Performance Parity with find
Firstly, I want to say I love this tool. Querying the filesystem with SQL feels infinitely more intuitive than looking up the syntax for the find command every time I use it.
However, it seems like find is 70-80% faster for equivalent commands than fselect. Is there an intention to achieve performance parity with find (or to surpass it entirely)? If so, is making it multi-threaded on the table (it seems like a task would benefit from parallelization)?
I really like fselect too - I use it a lot.
find does seem to be very fast and I did a comparison:
$ diff --report-identical-files <(find ~ -name '*.rs' -printf '%M\t%s\t%p\n' | sort) <(fselect mode,size,path from ~ where name =~ '\.rs$' | sort)
Files /dev/fd/63 and /dev/fd/62 are identical
$ hyperfine "find ~ -name '*.rs' -printf '%M\t%s\t%p\n'" "fselect mode,size,path from ~ where name =~ '\.rs$'"
Benchmark 1: find ~ -name '*.rs' -printf '%M\t%s\t%p\n'
Time (mean ± σ): 6.054 s ± 0.307 s [User: 2.856 s, System: 3.123 s]
Range (min … max): 5.879 s … 6.908 s 10 runs
Warning: Statistical outliers were detected. Consider re-running this benchmark on a quiet system without any interferences from other programs. It might help to use the '--warmup' or '--prepare' options.
Benchmark 2: fselect mode,size,path from ~ where name =~ '\.rs$'
Time (mean ± σ): 8.515 s ± 0.251 s [User: 3.362 s, System: 5.041 s]
Range (min … max): 8.340 s … 9.145 s 10 runs
Summary
find ~ -name '*.rs' -printf '%M\t%s\t%p\n' ran
1.41 ± 0.08 times faster than fselect mode,size,path from ~ where name =~ '\.rs$'
And then another comparison where I think they're both doing essentially the same thing:
$ diff --report-identical-files <(find ~ -regex '.*\.rs$' -printf '%M\t%s\t%p\n' | sort) <(fselect mode,size,path from ~ where name =~ '\.rs$' | sort)

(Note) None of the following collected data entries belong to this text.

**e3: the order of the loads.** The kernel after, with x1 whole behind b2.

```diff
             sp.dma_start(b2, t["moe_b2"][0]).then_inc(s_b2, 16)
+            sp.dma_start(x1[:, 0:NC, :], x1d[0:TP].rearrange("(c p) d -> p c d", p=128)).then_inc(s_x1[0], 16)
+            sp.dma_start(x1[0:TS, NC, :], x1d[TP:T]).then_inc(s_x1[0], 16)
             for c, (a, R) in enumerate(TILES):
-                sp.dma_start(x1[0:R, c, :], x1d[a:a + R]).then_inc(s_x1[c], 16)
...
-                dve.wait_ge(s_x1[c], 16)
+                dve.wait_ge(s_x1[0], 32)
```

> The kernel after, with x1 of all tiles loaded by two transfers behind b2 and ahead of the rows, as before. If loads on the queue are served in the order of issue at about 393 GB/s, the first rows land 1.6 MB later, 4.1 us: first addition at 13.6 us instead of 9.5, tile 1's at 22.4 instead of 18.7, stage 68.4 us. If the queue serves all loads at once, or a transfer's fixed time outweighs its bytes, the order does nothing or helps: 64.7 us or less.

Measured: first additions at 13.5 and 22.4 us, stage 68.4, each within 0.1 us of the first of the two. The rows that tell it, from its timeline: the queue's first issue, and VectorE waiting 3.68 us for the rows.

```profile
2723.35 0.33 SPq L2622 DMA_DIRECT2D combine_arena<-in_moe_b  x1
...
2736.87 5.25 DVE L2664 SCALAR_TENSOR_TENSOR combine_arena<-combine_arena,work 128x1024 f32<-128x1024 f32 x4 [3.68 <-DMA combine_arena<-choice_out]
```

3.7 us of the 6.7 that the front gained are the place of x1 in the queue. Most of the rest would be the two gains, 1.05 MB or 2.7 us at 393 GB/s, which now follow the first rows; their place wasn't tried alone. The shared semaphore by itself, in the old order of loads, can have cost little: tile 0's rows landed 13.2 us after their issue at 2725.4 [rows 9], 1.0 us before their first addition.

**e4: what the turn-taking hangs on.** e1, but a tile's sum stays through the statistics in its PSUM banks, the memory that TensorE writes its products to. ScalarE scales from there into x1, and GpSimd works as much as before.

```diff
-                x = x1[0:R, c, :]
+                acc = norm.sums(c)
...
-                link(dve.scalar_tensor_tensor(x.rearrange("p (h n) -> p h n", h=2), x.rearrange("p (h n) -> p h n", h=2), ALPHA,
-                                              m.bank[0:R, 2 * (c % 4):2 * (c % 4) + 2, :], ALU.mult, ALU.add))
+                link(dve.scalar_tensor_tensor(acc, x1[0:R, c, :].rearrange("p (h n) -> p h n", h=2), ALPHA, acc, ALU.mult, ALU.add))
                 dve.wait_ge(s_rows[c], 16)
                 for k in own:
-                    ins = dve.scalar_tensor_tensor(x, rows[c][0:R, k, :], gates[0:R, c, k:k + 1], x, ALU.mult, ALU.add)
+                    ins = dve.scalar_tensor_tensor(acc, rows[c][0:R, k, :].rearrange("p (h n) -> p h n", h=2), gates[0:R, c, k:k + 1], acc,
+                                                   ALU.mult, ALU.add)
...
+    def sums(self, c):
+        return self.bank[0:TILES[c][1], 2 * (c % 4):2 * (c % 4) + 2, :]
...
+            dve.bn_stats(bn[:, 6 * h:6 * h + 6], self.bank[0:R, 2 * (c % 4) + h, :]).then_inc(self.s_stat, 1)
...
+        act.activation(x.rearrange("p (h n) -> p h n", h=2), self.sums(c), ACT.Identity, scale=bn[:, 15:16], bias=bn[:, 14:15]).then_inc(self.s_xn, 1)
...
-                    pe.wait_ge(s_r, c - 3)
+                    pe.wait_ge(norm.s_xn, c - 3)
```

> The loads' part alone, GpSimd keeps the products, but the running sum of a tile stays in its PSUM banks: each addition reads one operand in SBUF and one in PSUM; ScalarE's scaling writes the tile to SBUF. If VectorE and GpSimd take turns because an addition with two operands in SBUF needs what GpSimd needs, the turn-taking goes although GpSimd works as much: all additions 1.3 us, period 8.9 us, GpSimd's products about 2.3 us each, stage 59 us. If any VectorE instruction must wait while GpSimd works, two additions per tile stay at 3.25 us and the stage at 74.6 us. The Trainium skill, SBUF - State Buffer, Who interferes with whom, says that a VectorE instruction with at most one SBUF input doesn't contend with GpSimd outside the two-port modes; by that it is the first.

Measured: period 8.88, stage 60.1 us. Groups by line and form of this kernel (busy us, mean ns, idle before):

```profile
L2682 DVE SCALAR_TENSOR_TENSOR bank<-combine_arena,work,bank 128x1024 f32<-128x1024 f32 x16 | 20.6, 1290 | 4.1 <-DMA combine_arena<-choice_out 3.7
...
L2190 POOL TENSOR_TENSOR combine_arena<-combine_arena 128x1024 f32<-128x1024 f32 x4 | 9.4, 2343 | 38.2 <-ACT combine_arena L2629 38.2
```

Files /dev/fd/63 and /dev/fd/62 are identical
$ hyperfine "find ~ -regex '.*\.rs$' -printf '%M\t%s\t%p\n'" "fselect mode,size,path from ~ where path =~ '\.rs$'"
Benchmark 1: find ~ -regex '.*\.rs$' -printf '%M\t%s\t%p\n'
Time (mean ± σ): 8.841 s ± 0.318 s [User: 5.567 s, System: 3.161 s]

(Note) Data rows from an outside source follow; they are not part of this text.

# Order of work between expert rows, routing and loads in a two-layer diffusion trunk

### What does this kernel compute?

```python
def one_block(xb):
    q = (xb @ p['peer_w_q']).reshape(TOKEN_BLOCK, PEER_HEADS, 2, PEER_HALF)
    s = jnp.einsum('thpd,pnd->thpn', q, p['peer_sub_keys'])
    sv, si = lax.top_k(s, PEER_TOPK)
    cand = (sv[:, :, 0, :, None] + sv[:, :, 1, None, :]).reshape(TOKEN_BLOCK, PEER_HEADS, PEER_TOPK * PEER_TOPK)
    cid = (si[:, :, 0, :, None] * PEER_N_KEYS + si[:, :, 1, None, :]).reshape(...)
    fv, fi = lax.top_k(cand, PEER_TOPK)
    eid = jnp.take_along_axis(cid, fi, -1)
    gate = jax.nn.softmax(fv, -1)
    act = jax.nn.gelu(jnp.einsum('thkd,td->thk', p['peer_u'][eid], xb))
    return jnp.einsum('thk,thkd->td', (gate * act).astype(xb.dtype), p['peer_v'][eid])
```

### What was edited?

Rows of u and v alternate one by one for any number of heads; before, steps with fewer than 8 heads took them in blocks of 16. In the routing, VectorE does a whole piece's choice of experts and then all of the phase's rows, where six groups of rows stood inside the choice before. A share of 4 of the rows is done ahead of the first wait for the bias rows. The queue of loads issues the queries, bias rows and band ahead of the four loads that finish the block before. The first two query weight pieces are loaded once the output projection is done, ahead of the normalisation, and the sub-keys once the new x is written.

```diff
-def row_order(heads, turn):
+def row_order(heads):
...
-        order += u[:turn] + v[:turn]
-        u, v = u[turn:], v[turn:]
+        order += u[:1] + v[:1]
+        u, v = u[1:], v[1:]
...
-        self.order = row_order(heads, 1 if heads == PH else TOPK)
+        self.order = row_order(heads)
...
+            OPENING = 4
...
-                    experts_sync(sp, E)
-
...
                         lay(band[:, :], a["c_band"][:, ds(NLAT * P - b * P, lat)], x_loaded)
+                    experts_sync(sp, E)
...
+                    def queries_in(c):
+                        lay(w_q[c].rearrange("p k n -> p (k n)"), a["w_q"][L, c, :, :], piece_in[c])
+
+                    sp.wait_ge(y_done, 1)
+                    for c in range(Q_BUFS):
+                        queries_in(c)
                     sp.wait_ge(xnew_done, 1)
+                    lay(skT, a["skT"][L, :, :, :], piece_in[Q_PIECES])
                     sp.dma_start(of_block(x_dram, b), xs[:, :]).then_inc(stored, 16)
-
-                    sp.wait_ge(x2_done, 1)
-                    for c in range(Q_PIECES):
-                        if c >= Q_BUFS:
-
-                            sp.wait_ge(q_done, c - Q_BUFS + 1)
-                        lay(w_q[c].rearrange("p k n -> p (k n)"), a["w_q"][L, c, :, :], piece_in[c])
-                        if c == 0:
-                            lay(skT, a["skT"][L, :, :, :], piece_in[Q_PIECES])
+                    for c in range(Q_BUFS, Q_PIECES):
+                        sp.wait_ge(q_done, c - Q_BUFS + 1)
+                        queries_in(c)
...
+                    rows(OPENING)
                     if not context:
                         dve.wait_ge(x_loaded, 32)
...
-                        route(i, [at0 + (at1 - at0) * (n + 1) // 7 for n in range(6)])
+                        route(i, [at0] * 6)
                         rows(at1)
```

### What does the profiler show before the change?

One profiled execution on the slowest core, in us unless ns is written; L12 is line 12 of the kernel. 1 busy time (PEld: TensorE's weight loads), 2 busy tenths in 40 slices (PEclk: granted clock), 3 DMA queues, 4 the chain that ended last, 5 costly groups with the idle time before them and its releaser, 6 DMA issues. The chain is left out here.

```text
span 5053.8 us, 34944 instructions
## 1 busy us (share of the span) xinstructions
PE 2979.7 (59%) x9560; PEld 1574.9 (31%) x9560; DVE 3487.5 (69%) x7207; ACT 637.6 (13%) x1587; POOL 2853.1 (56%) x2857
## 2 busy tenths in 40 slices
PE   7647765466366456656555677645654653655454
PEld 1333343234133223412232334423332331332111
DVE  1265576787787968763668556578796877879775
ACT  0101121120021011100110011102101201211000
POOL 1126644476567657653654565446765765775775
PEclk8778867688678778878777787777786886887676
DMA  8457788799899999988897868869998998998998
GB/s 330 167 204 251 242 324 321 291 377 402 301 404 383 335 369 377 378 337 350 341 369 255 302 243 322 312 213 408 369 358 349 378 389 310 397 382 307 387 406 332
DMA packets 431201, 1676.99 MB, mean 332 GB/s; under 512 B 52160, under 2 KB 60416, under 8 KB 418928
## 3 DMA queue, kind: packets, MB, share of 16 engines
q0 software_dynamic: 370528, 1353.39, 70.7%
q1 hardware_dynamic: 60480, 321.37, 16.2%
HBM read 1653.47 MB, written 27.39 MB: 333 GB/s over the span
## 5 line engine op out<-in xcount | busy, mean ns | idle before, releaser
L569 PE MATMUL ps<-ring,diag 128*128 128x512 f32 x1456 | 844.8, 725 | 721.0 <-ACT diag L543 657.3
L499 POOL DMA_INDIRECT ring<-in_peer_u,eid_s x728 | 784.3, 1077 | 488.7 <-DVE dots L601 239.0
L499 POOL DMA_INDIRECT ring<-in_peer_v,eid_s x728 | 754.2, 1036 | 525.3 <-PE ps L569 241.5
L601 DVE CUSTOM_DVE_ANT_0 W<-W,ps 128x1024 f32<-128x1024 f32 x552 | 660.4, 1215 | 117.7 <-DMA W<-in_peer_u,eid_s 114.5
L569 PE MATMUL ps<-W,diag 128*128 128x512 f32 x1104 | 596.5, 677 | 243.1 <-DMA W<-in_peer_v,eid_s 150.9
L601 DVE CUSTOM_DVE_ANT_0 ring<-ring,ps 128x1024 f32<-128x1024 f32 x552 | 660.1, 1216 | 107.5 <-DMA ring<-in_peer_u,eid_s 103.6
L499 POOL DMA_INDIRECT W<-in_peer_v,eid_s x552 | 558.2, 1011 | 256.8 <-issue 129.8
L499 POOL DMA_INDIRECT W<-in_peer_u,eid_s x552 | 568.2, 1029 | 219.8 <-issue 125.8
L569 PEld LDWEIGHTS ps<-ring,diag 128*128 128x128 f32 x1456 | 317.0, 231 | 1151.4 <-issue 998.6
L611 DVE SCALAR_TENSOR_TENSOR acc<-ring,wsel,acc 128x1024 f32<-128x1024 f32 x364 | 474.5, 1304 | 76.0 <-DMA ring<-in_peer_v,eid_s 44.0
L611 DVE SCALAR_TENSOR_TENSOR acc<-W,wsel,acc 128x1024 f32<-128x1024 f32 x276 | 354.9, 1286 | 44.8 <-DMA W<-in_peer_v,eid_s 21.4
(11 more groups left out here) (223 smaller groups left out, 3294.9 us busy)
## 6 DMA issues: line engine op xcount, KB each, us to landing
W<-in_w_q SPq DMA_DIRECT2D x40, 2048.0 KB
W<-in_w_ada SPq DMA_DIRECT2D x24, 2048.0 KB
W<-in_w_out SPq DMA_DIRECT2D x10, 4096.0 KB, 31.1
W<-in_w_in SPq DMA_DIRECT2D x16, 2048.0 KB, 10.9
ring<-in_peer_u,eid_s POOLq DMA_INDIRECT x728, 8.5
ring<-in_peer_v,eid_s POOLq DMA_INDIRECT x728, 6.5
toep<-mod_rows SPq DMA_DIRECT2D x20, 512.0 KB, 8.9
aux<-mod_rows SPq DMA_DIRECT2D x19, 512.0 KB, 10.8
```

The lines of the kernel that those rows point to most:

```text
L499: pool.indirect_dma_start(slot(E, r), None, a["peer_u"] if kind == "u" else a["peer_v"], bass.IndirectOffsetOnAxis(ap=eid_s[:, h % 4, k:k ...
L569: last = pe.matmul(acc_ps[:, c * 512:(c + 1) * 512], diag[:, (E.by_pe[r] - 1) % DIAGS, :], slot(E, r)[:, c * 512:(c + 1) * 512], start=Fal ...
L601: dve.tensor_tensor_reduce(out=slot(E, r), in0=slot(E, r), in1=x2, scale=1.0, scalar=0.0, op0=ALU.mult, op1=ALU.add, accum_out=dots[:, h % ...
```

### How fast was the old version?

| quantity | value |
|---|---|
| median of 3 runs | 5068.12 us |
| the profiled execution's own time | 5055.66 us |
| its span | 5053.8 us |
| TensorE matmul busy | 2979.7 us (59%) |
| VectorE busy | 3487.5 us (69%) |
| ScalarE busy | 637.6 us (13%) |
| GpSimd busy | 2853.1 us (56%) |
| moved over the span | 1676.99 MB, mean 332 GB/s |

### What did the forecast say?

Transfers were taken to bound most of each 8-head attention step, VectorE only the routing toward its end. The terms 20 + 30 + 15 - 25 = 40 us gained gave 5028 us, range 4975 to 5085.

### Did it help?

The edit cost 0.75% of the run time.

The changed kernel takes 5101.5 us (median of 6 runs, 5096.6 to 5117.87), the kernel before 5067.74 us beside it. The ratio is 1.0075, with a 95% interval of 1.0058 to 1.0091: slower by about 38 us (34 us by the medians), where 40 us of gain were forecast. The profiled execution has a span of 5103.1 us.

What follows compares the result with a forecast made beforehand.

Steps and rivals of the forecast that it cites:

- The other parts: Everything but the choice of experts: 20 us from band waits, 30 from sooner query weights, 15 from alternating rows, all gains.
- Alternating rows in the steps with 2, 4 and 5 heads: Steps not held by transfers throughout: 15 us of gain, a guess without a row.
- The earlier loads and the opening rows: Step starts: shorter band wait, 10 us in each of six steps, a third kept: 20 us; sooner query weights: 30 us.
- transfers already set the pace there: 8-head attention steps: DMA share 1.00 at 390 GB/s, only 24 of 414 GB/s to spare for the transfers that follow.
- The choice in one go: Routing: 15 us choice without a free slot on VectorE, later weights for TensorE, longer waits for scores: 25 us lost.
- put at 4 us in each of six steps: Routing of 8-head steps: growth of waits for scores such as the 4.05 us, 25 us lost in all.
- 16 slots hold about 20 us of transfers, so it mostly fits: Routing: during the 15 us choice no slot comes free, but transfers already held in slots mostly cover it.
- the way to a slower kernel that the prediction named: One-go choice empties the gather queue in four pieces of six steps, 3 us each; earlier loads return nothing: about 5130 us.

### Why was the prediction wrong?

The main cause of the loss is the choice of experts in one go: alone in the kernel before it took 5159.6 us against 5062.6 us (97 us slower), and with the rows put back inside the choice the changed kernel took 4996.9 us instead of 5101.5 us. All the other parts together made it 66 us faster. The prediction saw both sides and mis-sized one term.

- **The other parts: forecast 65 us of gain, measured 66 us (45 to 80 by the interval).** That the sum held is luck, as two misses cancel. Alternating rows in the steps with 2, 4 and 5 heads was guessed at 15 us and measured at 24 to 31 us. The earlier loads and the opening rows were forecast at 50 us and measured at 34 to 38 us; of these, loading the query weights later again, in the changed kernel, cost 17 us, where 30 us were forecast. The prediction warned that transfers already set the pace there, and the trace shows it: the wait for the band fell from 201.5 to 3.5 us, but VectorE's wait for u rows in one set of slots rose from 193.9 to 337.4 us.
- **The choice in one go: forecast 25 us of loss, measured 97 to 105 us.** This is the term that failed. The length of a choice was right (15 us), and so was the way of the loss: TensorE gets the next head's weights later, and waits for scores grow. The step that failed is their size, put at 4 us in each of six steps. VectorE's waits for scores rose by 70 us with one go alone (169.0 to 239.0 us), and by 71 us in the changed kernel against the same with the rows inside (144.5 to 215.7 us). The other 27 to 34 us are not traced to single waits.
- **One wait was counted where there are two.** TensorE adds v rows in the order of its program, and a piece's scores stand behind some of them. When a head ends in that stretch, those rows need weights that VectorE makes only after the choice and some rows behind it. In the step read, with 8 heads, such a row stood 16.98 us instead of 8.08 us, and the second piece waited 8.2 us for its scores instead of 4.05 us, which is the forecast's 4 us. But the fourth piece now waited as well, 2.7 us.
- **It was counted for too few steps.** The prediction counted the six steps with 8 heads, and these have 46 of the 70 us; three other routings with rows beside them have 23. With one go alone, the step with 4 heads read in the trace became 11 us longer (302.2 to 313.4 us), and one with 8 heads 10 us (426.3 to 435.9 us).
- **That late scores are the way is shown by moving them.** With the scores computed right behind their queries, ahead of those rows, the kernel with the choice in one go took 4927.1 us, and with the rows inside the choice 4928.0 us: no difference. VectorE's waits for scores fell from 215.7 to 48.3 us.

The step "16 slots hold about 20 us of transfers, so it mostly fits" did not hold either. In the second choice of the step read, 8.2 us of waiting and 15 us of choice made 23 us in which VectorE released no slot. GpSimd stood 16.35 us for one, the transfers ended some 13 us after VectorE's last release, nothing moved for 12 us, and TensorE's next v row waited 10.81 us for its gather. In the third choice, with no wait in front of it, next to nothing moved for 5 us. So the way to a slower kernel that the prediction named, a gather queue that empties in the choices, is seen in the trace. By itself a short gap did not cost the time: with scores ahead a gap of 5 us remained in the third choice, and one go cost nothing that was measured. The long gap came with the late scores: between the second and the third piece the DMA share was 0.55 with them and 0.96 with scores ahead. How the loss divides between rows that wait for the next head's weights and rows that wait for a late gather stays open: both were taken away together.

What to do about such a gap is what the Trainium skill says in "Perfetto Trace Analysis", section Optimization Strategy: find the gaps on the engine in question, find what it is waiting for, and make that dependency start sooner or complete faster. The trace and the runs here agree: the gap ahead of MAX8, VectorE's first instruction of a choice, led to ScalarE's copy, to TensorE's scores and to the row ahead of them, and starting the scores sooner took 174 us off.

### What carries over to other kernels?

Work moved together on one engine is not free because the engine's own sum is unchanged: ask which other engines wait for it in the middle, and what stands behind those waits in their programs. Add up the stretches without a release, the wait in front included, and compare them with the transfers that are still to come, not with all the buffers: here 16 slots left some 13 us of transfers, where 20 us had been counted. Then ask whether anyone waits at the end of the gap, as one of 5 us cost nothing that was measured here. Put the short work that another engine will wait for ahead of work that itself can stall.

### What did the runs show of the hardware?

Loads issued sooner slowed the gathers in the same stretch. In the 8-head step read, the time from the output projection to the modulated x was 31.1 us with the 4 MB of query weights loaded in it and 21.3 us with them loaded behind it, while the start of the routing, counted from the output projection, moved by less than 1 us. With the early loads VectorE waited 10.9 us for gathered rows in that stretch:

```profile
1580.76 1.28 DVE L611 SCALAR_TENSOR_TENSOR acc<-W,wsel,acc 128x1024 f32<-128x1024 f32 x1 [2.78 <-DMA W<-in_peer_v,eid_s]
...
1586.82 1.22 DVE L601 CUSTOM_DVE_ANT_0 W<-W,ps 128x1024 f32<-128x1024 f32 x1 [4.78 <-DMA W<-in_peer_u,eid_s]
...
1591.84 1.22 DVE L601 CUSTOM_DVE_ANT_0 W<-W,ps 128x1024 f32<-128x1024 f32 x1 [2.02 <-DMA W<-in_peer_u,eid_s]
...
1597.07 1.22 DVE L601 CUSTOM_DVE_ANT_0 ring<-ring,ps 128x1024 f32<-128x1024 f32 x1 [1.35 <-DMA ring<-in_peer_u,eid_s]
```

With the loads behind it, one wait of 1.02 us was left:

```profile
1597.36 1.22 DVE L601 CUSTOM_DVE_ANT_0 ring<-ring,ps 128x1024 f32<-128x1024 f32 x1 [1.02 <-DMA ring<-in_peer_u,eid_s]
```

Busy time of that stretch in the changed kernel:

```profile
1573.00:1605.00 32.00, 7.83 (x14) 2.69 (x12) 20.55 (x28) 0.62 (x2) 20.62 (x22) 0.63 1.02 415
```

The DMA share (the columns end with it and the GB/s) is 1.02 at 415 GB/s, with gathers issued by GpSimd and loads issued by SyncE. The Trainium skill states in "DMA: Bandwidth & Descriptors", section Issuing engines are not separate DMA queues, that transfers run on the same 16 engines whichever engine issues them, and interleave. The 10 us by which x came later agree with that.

Range (min … max): 8.617 s … 9.559 s 10 runs
Benchmark 2: fselect mode,size,path from ~ where path =~ '\.rs$'
Time (mean ± σ): 8.639 s ± 0.058 s [User: 3.515 s, System: 5.018 s]
Range (min … max): 8.573 s … 8.746 s 10 runs
Summary
fselect mode,size,path from ~ where path =~ '\.rs$' ran
1.02 ± 0.04 times faster than find ~ -regex '.*\.rs$' -printf '%M\t%s\t%p\n'
Here's another comparison that I was hoping fselect and find would be about the same:
$ diff --report-identical-files <(find ~ -name '*.rs' -printf '%M\t%s\t%p\n' | sort) <(fselect mode,size,path from ~ where ext === 'rs' | sort)
Files /dev/fd/63 and /dev/fd/62 are identical
$ hyperfine "find ~ -name '*.rs' -printf '%M\t%s\t%p\n'" "fselect mode,size,path from ~ where ext == 'rs'"
Benchmark 1: find ~ -name '*.rs' -printf '%M\t%s\t%p\n'
Time (mean ± σ): 5.975 s ± 0.043 s [User: 2.786 s, System: 3.119 s]
Range (min … max): 5.933 s … 6.075 s 10 runs
Benchmark 2: fselect mode,size,path from ~ where ext == 'rs'
Time (mean ± σ): 8.538 s ± 0.365 s [User: 3.350 s, System: 5.077 s]
Range (min … max): 8.324 s … 9.566 s 10 runs
Warning: Statistical outliers were detected. Consider re-running this benchmark on a quiet system without any interferences from other programs. It might help to use the '--warmup' or '--prepare' options.
Summary
find ~ -name '*.rs' -printf '%M\t%s\t%p\n' ran
1.43 ± 0.06 times faster than fselect mode,size,path from ~ where ext == 'rs'
find seems to consistently use more efficient or fewer system calls.